Sender-Service Failure, Exception-Handling Hot-Fix & Event-Driven Redesign

Current structure
- SenderService is implemented as a Hosted Service.
- Inside ExecuteAsync they launch the “main loop” with Task.Run.
- The loop is a while (true) that:
- Queries the DB for executable rows.
- Filters by cluster (two Kafka clusters: Netherlands, France).
- Checks whether the associated Kafka topic already exists in the local cluster.
- Sends / processes messages accordingly.
Original bug
- No surrounding try–catch in the Task body.
- Any exception (DB outage, Kafka error, business-logic bug) bubbles out → the Task faults silently.
- ❌ No logging, ❌ no restart, ❌ no Nomad alert → all Dutch instances died and stopped processing.
- Root cause still unknown because nothing was logged.
Hot-fix
- Wrapped the whole loop with try–catch.
- On catch:
- Log the exception (to standard logger + centralised logs).
- Continue the loop so the service stays alive.
Future-proofing ideas
- Introduce a threshold counter. After $N=5$ consecutive exceptions → deliberately throw so that the container crashes and Nomad restarts it.
- Re-examine all usages of Task.Run across code-base (Execution Initialiser, Dispatcher, …) to ensure identical protection.
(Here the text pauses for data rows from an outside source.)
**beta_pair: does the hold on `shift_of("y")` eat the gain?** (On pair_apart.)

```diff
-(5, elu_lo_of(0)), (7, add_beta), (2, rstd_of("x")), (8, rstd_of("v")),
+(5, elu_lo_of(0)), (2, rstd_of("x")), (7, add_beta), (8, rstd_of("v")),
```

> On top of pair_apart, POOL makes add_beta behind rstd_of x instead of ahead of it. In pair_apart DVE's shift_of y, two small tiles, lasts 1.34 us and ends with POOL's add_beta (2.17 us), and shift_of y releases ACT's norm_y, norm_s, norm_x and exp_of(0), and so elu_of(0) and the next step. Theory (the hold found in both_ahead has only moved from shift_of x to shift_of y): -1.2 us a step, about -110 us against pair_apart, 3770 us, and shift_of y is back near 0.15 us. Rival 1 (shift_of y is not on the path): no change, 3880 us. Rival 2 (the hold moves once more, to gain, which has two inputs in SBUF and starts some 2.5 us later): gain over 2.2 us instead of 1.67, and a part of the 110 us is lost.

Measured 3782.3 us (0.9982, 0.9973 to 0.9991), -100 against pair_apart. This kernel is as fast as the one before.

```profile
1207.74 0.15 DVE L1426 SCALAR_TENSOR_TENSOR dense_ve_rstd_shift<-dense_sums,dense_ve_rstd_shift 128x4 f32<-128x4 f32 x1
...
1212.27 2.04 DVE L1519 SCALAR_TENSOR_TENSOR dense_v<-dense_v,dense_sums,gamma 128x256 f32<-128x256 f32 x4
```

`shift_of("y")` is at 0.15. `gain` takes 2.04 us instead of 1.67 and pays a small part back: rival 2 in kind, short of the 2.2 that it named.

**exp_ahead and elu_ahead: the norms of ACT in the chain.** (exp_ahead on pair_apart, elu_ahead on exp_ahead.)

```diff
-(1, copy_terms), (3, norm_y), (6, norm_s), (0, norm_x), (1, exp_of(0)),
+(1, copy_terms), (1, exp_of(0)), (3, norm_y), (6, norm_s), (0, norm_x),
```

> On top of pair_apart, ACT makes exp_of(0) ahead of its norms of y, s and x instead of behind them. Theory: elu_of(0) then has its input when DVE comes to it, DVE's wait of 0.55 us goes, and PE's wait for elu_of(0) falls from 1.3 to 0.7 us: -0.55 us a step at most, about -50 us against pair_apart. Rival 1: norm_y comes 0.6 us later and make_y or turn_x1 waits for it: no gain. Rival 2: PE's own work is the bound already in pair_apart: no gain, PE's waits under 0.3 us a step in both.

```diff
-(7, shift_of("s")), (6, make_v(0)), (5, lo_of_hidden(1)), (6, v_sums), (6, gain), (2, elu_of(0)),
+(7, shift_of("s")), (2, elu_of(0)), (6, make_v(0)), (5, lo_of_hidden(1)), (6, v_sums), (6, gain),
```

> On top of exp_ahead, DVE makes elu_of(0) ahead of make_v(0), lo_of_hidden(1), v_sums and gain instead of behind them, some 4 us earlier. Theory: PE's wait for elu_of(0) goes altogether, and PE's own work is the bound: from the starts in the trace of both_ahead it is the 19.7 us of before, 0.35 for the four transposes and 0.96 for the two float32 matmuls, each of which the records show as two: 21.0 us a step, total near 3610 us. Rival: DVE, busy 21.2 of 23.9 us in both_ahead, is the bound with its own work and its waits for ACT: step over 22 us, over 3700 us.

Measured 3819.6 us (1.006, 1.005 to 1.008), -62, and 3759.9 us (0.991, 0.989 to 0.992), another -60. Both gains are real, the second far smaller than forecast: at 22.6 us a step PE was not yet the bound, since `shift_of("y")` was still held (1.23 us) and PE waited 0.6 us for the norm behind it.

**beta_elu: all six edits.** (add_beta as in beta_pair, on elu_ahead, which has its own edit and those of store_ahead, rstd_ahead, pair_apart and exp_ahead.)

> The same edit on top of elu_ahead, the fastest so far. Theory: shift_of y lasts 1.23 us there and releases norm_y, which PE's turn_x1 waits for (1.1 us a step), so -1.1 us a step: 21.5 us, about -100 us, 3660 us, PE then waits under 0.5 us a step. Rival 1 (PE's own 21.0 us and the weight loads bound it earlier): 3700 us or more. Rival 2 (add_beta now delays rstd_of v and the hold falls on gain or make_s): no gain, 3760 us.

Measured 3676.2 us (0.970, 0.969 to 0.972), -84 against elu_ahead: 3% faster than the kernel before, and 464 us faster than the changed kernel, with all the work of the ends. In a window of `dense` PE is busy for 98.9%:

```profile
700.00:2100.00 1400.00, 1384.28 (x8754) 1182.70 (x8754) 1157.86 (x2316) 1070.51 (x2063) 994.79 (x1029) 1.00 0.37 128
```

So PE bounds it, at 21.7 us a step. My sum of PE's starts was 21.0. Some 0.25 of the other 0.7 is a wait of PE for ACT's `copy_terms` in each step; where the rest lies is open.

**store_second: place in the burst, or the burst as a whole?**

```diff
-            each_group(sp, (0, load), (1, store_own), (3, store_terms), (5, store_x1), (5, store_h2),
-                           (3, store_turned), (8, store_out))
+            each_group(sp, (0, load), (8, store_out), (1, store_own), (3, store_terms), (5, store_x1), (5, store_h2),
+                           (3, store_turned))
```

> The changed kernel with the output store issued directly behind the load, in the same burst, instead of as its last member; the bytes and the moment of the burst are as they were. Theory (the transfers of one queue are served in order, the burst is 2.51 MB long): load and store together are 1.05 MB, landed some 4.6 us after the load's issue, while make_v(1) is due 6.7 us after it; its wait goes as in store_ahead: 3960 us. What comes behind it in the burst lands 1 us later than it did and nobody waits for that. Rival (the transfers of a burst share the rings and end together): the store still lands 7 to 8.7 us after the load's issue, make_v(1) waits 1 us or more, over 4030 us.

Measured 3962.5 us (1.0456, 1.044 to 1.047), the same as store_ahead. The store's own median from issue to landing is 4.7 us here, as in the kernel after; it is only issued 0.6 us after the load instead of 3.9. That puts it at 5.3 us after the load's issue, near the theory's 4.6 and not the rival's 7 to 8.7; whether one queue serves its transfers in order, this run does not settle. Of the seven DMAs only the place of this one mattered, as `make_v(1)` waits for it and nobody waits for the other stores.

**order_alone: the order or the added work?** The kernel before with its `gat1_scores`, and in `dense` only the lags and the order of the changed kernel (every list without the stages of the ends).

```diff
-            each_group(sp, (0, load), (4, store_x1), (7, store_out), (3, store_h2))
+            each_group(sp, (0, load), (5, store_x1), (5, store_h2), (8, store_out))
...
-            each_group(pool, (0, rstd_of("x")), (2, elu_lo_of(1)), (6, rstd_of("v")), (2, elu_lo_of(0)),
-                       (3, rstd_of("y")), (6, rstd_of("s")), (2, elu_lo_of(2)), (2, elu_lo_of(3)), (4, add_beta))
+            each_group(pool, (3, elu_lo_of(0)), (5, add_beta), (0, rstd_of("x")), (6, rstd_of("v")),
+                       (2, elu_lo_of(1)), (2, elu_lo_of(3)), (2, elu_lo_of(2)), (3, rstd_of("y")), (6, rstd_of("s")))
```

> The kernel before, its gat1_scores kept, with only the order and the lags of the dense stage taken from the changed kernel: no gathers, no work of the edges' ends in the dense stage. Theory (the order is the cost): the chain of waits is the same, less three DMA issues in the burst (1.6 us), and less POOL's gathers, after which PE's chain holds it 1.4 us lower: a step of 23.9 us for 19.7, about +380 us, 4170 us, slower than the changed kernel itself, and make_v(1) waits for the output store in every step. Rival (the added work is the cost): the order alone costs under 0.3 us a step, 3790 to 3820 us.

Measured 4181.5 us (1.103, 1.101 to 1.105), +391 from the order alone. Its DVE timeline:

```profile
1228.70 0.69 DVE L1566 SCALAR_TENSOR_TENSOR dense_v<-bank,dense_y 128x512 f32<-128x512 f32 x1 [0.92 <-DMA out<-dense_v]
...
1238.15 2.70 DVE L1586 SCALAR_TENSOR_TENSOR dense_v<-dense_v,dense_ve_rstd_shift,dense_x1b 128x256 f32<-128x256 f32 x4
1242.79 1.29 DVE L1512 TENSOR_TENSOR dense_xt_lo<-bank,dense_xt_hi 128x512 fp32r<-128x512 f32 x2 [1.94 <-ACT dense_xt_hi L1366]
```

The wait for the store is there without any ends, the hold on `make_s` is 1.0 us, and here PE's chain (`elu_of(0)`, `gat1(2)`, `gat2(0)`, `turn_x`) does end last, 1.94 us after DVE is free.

General company practice: "fail-fast & let the orchestrator restart".
Open questions
- How many consecutive crashes before Nomad gives up? (Unclear / needs confirmation.)
- Would repeated restarts hide real problems or overload on-call? Balance with the threshold approach.
Possible implementation
- Global utility wrapper e.g. RunWithRestartPolicy(Func<Task>) used everywhere instead of raw Task.Run.
- Emits Slack alerts every time it enters the catch; after $\ge 5$ → Environment.Exit(1).

Dispatcher
- Detects eligible executions after preparation_time.
- Publishes an execution-dispatch message.
Data Preparer
- Receives dispatch.
- Flushes data rows into per-execution Kafka topic exec_{id} (creates the topic on first flush).
- For some types (Message-Center) finishes the job itself without involving Sender.
Sender
- Performs periodic DB polling:
1. Selects executions whose delivery_date <= NOW().
2. Ensures the per-execution topic exists in its cluster.
3. Starts consuming / sending.

Symptom: executions were skipped, no messages sent.
Deep dive
1. Sender’s SQL has WHERE delivery_date <= NOW().
2. The failed executions were inserted after their delivery_date (already in the past) → never returned by the query.
3. Even if the record exists, the Sender also requires the topic to exist. Topic is created only when Data-Preparer first flushes data. Under heavy load this can lag → execution briefly invisible to Sender and skipped.
Quick mitigation agreed
- Expand the SQL window by +1 hour (i.e. accept delivery_date <= NOW() + INTERVAL '1 hour').
- Reduces but does not eliminate risk.

Replace DB-polling with event signalling:
- Data-Preparer, once it is certain the Kafka topic is created, publishes a “execution-ready” message to a new lightweight topic, e.g. exec.ready.
- Sender consumes that topic and starts processing immediately.
Guarantees / design points
- Needs exactly-once delivery (easy: single message per execution, low volume, can enable Kafka transactions).
- Must ensure topic truly exists before emitting ready-message (check via ListTopics, or create-if-missing then confirm).
- Concern about long-running consumers not committing offsets quickly: belief is that as long as heartbeats continue, Kafka is fine. ( precedent: abandoned-cart consumer keeps 45-min gaps )
Benefits
- Eliminates heavy DB polling (performance, scalability).
- Removes race condition between record insertion and topic creation.
- Clearer, event-driven flow; easier to reason about.
Challenges / To-dos
- Cross-team design session (need Nidal, Batteries, etc.).
- Refactor Data-Preparer / Sender; add transactional publish; add fallback when Sender is down for hours (spam-protection, TTL, etc.).

Topic creation logic today lives in DataPreparer.Flush():
- Call TryCreate(topicName, partitionCount, retention) every flush.
Alternative spots considered:
- Dispatcher could pre-create topics earlier, but increases coupling.
Any change must still allow Sender to pull extra metadata from DB (templates, lists), so DB access cannot be fully removed.

Netherlands & France clusters: topic-existence check is cluster-specific.
Nomad behaviour (continuous crash loop vs. back-off) still to be confirmed.
Vacation schedule: Maxim off tomorrow afternoon; can start the refactor but may hand over to Sergei.
Breakfast interruption caused 10 min audio drop – no technical content lost.